Analysts expect shares of Life Insurance Corporation of India (LIC), the country's largest life insurer, to gain more than 50% from present levels due to a growing market cap discount to embedded value (EV).
The share price of LIC has dropped more than 10% year to date (YTD), while the stock has dropped more than 5% in the last year. However, LIC shares are still selling at a discount of more than 35% to the issue price.
Based on a 0.8x FY25E EV of 7.5 trillion, ICICI Securities maintained a 'Buy' rating on the company. It has a target price of $917 per share, representing a 51% increase over Wednesday's closing price. The target price is 5.7% higher than the LIC IPO listing price, although it is still less than the issuance price.
Following substantial investor interest in its 21,000-crore IPO, LIC shares were listed on the BSE on May 17, 2022, at 867.20, a reduction of 8.62% to the issue price of 949 per share.
LIC's market value was roughly 5.48 lakh crore at the time of IPO, making it India's fifth most valuable firm. The company's worth has dropped by more than 1.6 lakh crore to 3.85 lakh crore.
In the September quarter of FY24, LIC reported a 50% YoY loss in standalone profit to 7,925 crore, owing to a drop in premium income. In the previous quarter, the insurance behemoth earned Rs 15,952 crore in net profit.
In Q2FY24, LIC's net premium income fell 18.7% year on year to 1.07 lakh crore from 1.32 lakh crore.
The value of new business (VNB) for H1FY24 fell to 3,304 crore from 3,677 crore in the previous fiscal year's similar quarter.
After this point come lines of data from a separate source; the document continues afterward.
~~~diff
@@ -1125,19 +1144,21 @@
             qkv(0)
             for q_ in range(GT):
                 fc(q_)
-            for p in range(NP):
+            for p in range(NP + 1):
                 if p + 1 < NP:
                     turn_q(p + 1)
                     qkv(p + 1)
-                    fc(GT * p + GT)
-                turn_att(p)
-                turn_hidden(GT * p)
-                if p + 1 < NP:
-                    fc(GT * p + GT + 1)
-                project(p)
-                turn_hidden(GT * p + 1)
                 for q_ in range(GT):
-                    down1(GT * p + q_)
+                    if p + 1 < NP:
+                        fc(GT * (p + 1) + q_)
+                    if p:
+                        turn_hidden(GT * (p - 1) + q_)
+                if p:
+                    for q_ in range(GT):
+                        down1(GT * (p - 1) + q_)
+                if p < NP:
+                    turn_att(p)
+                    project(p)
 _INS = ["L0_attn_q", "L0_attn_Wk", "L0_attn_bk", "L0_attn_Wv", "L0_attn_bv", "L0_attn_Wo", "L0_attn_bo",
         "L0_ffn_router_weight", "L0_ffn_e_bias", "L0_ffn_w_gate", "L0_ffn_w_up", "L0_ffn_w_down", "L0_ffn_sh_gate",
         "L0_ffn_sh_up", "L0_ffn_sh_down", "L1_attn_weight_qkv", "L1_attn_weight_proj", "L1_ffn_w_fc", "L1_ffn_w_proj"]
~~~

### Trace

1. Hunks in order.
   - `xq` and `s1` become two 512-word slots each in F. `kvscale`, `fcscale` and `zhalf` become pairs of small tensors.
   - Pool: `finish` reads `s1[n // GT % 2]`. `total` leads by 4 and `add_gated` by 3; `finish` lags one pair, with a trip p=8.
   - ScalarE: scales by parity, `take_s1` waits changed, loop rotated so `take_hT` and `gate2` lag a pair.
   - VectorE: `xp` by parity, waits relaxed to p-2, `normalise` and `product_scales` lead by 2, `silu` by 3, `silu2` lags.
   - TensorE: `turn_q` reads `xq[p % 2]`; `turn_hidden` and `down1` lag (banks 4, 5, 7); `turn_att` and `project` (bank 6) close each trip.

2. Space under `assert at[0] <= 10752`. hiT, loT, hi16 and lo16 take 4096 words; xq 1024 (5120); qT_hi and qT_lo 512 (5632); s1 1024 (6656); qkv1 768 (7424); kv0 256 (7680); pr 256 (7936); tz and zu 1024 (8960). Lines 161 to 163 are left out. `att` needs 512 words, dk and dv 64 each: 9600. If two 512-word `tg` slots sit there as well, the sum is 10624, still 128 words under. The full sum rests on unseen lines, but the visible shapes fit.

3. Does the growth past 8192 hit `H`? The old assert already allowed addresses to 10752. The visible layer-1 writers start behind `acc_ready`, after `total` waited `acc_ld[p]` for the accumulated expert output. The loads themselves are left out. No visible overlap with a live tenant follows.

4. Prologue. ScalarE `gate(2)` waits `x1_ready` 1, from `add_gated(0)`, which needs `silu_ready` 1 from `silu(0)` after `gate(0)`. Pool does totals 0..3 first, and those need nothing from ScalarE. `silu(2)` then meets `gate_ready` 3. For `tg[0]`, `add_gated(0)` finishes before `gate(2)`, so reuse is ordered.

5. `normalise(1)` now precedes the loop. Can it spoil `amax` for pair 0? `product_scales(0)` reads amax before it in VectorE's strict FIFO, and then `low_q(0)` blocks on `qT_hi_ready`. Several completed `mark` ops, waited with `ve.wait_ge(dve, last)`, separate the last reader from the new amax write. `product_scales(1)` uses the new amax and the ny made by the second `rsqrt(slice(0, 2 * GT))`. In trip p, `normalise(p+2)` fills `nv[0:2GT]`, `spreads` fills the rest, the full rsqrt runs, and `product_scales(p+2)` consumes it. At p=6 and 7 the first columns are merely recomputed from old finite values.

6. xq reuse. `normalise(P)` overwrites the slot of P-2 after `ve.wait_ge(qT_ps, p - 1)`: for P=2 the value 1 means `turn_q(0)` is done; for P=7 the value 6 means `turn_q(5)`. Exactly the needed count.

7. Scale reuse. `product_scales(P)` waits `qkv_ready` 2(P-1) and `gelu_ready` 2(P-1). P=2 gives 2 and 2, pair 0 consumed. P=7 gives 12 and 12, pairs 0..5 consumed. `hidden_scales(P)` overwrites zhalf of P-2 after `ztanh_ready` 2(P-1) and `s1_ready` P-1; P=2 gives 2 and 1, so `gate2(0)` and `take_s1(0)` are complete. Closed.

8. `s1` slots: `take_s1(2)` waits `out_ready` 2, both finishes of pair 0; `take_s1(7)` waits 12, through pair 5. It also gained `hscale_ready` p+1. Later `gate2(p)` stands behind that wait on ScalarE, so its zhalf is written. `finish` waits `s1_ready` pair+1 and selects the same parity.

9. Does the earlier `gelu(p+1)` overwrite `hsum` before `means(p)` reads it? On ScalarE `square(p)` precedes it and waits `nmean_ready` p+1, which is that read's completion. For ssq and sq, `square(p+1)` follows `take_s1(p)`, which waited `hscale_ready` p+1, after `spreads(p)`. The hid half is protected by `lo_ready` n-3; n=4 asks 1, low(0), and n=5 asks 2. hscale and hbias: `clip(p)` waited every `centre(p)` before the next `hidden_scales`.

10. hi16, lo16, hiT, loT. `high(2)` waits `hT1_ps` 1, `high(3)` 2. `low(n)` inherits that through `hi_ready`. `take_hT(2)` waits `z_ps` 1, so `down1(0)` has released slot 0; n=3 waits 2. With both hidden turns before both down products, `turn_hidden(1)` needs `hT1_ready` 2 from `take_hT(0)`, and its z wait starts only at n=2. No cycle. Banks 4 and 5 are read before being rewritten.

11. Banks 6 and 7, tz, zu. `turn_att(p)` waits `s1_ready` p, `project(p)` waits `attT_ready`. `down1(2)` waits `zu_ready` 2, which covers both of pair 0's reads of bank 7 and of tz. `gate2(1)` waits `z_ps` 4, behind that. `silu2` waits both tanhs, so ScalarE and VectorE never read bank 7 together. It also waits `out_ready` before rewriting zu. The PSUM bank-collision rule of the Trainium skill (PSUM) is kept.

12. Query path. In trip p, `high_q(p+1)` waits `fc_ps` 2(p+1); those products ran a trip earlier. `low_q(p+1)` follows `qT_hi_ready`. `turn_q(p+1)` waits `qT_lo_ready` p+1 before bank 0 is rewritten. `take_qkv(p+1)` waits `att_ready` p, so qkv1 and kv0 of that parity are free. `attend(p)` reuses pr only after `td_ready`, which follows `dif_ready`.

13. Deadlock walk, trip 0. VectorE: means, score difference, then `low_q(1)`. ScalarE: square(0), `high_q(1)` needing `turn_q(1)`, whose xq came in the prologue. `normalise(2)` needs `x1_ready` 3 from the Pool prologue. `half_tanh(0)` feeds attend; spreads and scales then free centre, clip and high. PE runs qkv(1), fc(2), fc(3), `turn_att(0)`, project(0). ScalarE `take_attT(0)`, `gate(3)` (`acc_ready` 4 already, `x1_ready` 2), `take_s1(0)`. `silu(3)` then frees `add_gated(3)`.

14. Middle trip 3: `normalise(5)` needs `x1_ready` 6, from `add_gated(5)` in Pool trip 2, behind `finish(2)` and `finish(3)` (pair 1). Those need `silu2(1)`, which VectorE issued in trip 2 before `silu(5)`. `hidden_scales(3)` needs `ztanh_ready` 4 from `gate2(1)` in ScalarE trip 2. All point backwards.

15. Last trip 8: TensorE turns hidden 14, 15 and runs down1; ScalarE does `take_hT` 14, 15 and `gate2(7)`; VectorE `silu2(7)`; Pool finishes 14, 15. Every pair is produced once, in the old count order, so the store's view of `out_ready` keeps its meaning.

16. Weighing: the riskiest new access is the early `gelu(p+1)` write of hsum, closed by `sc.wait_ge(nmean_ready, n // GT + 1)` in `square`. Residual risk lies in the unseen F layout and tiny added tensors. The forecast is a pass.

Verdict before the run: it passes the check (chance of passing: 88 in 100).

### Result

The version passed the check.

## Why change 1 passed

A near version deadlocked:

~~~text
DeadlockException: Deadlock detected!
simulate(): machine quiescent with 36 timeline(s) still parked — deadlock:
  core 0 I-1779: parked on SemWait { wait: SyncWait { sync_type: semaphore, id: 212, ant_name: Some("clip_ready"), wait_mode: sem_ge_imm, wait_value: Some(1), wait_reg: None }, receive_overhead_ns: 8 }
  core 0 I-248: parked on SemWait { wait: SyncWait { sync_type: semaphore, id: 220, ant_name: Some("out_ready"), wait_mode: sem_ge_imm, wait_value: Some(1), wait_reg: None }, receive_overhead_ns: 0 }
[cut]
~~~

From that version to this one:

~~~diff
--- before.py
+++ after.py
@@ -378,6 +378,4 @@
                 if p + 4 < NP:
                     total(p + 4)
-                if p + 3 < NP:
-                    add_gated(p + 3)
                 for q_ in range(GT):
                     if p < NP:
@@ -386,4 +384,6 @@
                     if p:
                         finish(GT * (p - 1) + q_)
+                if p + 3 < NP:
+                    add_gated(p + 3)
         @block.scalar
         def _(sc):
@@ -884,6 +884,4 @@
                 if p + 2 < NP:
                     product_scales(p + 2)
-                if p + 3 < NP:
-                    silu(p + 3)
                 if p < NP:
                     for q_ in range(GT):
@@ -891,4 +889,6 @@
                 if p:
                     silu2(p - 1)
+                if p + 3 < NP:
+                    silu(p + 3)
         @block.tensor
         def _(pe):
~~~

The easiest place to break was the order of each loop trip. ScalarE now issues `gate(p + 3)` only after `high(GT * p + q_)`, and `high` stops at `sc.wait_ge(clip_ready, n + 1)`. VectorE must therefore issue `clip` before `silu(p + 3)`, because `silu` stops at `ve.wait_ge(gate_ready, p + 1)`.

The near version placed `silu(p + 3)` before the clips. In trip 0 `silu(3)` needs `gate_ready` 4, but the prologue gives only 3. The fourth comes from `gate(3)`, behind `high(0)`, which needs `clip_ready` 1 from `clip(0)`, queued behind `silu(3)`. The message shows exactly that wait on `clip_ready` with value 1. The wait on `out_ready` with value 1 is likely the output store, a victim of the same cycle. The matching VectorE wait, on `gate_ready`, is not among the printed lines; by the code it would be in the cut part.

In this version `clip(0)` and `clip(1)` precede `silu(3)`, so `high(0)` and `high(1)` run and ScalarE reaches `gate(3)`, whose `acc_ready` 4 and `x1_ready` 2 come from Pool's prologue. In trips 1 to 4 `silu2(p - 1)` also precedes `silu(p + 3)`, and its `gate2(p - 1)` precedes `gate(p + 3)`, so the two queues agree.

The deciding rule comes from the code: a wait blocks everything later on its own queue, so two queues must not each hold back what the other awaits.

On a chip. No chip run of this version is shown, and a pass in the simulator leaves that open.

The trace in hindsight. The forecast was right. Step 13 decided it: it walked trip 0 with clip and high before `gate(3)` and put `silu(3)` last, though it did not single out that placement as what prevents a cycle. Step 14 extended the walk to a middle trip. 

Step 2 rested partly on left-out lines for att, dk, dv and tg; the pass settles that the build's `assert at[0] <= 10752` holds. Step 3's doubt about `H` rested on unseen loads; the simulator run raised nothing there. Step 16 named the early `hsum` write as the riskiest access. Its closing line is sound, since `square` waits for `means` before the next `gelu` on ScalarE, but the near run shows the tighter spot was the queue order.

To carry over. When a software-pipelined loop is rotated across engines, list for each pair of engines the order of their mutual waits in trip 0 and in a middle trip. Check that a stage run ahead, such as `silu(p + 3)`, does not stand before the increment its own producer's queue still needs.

For the same time period, the net VNB margin remained constant at 14.6%.
ICICI Securities believes that LIC is making the correct measures to increase VNB by shifting its product mix to non-participating products and expanding non-agency distribution channels.
However, a reduction in group business, inconsistent outcomes in persistence, and competitive repricing in key areas to capture market share have resulted in a 10% year-on-year decline in VNB in H1FY24.
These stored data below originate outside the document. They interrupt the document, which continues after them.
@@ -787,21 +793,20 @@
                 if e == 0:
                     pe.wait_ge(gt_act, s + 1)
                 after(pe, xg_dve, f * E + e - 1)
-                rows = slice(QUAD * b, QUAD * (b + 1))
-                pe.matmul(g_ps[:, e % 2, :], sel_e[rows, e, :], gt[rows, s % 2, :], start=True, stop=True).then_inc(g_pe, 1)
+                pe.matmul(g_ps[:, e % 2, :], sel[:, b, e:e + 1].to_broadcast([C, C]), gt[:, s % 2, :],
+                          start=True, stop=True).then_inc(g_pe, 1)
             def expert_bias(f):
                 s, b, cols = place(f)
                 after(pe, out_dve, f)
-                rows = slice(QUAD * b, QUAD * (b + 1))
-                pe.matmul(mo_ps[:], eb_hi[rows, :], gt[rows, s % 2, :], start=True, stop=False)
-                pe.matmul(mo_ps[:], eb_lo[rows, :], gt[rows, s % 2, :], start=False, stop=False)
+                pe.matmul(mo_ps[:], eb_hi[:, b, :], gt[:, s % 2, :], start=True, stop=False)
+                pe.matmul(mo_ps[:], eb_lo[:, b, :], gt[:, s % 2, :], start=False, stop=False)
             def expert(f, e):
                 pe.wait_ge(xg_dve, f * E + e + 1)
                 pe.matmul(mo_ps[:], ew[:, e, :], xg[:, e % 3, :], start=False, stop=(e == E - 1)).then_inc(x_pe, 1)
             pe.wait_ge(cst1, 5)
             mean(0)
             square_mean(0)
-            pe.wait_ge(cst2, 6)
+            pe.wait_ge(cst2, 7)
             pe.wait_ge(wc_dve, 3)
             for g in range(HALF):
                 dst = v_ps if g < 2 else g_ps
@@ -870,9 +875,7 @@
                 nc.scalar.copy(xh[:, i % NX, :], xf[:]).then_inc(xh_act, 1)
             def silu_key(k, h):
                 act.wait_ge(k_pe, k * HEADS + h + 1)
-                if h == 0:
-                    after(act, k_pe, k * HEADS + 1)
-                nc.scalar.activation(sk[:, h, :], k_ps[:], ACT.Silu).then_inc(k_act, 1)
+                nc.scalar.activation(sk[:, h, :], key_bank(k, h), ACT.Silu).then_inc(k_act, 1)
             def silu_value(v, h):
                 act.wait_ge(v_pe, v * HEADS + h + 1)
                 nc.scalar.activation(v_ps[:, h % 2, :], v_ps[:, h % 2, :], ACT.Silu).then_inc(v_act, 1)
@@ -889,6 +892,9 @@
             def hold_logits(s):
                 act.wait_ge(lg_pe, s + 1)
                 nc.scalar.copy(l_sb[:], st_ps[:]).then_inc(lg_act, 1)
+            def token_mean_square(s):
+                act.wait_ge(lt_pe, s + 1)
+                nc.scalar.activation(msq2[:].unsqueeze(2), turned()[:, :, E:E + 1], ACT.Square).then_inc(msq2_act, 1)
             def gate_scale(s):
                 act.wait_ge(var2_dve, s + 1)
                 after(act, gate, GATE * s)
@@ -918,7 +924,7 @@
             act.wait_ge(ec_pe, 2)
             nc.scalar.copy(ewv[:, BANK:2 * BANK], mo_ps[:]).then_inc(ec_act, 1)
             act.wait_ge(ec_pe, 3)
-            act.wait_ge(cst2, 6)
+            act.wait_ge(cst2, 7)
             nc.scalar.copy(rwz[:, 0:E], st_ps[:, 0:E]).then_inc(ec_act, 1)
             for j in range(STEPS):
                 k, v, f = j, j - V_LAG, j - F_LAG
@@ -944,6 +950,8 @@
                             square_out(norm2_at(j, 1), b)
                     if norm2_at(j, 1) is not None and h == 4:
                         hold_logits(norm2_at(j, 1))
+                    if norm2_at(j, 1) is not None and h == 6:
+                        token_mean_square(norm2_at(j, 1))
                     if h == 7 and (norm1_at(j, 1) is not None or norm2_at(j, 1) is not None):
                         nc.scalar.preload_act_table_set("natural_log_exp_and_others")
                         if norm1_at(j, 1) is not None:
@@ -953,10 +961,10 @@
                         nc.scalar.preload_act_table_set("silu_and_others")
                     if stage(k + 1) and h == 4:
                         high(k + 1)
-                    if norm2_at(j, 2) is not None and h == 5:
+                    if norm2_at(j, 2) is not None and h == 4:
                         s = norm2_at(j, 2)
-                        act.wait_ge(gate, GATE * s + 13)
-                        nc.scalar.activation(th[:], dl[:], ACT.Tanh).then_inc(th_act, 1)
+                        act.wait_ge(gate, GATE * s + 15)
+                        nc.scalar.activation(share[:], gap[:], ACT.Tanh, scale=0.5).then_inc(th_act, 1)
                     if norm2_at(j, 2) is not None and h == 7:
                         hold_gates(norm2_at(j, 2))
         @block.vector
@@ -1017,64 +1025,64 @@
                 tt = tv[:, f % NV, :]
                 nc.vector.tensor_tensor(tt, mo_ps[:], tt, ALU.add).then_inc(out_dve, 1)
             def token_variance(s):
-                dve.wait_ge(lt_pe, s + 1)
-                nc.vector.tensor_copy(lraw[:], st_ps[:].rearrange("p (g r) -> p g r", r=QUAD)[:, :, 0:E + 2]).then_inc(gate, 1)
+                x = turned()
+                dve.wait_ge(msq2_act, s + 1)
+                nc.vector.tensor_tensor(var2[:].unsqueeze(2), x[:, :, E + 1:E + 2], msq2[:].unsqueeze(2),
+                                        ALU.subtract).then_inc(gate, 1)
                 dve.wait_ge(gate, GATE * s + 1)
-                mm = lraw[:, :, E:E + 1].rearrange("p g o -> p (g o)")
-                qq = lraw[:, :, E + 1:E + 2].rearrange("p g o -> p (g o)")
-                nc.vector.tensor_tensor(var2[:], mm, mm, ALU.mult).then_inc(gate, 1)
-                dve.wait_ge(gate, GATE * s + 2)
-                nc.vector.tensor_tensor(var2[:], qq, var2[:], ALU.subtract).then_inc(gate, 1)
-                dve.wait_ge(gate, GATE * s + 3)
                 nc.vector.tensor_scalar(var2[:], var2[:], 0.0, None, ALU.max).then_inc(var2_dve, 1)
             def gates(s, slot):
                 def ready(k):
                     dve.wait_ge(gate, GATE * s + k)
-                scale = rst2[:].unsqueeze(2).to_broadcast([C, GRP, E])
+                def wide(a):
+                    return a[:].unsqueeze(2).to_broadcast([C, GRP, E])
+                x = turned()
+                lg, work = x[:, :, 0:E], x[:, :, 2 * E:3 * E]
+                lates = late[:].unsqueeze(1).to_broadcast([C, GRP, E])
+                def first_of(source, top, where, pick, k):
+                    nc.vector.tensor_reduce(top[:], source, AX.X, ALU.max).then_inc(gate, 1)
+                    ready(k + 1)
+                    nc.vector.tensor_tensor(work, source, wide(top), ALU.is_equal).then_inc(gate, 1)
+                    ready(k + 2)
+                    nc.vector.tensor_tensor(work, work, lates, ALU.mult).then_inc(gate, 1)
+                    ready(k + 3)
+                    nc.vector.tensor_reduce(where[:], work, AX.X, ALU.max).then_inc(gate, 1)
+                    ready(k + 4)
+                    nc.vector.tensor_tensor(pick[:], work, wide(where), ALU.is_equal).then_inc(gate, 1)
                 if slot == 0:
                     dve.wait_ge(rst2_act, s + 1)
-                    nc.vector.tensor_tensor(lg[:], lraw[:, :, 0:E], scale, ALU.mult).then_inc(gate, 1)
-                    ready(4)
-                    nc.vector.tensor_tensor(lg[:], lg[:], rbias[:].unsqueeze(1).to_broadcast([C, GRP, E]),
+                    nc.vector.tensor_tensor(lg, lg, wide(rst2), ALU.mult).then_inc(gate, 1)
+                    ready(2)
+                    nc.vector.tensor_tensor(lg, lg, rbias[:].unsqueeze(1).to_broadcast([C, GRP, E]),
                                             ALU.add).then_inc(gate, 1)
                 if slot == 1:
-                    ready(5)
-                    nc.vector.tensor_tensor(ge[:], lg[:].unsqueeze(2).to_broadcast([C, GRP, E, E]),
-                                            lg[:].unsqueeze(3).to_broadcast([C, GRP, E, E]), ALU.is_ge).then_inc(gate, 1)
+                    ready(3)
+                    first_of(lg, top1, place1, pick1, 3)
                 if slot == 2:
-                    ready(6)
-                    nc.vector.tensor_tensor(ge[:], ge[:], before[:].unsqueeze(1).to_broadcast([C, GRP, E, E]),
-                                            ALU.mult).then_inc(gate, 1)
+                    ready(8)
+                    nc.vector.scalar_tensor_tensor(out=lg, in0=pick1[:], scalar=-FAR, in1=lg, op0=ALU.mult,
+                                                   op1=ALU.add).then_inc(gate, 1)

Going forward, the brokerage anticipates that some of these will improve in H2FY24 (particularly group volumes), while high investment returns will continue to support embedded value (EV) development.
"We have always believed that a product mix-driven possible increase in VNB margin (with the goal of approaching private peer levels within the next 3-4 years) is achievable and underappreciated by the market." Furthermore, the tailwinds of investment returns are not included in the current deep discount valuation (selling close to 0.5x FY25E EV)," according to ICICI Securities.
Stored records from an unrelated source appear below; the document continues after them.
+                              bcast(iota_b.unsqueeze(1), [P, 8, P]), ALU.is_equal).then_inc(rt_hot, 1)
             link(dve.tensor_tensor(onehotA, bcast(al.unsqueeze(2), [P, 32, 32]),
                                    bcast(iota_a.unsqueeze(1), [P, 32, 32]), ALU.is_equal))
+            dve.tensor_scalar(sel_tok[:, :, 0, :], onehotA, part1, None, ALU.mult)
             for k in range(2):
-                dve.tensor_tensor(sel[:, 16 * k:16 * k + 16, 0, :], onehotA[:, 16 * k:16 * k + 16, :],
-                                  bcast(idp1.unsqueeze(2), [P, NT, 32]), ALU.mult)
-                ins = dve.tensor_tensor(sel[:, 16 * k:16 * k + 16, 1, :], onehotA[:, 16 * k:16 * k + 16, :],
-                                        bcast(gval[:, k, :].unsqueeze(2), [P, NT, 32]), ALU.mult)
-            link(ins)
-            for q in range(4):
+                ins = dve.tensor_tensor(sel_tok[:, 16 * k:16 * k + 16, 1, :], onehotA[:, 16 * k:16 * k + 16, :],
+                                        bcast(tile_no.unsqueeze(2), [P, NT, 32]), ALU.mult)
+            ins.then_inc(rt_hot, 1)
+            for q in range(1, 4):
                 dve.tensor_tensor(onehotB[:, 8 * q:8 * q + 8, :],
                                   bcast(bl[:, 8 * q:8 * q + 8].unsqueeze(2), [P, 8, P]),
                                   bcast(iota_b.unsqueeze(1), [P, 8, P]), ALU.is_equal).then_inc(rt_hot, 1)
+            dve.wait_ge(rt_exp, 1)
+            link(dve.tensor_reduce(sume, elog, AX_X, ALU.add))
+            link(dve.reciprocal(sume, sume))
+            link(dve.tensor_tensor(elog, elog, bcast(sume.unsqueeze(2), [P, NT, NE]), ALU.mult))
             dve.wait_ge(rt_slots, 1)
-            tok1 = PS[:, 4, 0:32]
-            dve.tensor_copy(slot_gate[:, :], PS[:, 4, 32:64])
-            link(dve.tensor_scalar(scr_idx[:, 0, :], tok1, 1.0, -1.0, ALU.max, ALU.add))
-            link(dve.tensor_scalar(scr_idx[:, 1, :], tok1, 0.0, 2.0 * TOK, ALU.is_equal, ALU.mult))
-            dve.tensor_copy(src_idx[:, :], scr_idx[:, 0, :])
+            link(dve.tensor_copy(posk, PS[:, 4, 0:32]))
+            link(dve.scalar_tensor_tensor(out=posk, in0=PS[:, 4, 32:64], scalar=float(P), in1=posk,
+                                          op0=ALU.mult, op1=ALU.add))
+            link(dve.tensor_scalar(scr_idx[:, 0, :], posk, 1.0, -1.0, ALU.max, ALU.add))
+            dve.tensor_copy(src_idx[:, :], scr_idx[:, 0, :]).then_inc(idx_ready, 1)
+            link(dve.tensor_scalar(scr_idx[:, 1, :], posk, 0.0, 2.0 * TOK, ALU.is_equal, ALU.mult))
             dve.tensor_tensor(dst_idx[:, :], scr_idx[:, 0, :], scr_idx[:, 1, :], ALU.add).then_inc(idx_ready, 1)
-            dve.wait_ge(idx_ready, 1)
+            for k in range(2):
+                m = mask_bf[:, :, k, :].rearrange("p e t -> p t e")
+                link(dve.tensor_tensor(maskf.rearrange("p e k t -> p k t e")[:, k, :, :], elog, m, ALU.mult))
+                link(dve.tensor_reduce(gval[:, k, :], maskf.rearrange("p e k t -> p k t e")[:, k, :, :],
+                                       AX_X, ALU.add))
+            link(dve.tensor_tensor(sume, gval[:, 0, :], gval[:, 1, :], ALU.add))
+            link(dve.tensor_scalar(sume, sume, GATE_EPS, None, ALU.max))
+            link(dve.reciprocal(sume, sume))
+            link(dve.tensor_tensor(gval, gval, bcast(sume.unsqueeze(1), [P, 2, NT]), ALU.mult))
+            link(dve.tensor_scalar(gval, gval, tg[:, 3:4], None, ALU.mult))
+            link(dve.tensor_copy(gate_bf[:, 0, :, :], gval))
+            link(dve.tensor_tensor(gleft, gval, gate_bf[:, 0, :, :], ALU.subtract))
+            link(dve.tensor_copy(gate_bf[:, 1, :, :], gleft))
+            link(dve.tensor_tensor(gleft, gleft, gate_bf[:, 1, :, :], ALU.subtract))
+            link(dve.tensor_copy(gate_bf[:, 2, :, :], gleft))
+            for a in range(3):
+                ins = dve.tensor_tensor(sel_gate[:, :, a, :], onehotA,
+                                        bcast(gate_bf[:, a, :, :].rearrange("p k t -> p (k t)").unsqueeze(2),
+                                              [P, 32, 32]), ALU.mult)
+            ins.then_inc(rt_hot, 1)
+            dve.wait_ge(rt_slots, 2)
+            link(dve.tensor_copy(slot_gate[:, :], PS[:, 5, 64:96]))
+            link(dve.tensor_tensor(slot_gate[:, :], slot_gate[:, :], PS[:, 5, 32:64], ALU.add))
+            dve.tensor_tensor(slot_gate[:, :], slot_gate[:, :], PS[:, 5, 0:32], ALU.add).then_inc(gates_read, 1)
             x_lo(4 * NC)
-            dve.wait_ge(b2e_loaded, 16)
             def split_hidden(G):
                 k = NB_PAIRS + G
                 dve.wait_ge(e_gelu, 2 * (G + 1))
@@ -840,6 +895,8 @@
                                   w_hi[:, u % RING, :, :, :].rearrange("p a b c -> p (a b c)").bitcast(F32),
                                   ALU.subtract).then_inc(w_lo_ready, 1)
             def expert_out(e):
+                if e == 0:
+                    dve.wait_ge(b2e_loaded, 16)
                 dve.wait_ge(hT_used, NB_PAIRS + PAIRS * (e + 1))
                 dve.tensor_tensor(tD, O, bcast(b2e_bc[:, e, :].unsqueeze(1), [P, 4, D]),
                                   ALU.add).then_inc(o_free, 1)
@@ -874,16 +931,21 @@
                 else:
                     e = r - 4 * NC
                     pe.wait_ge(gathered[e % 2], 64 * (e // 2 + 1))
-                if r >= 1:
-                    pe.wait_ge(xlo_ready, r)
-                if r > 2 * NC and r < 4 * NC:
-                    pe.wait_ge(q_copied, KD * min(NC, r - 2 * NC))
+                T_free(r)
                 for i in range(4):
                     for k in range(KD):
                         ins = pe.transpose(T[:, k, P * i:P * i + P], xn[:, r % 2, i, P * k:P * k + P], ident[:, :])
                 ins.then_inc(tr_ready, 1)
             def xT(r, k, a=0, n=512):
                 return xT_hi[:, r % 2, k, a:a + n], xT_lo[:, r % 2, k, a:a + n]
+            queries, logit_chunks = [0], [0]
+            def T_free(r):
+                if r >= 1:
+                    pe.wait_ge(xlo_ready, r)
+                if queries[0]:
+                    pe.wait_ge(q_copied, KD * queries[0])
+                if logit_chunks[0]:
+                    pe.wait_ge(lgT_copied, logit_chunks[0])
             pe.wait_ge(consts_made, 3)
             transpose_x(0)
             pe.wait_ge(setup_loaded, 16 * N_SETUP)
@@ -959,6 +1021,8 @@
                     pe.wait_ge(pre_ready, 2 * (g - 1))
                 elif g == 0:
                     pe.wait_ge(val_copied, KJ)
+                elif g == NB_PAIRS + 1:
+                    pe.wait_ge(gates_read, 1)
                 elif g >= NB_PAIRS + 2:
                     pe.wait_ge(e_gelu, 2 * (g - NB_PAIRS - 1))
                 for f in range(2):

For FY24 and FY25, it anticipates a -7% and +10% change in APE, a VNB margin of 14% and 16%, and an unwinding of 8%. It also anticipates core RoEV to be 9.3% in FY24 and FY25, down from 11% in FY23.
The group's commercial recovery and ongoing tailwinds in investment returns should lead to a positive surprise in H2FY24. Margin improvement will be aided by increased volume. According to ICICI Securities, total RoEV for FY24 and FY25 is predicted to be higher due to favourable economic variations of 18.5% and 9.1%, respectively.
At 1:20 p.m., LIC shares were trading 0.51% higher on the BSE, at 610.00 per share.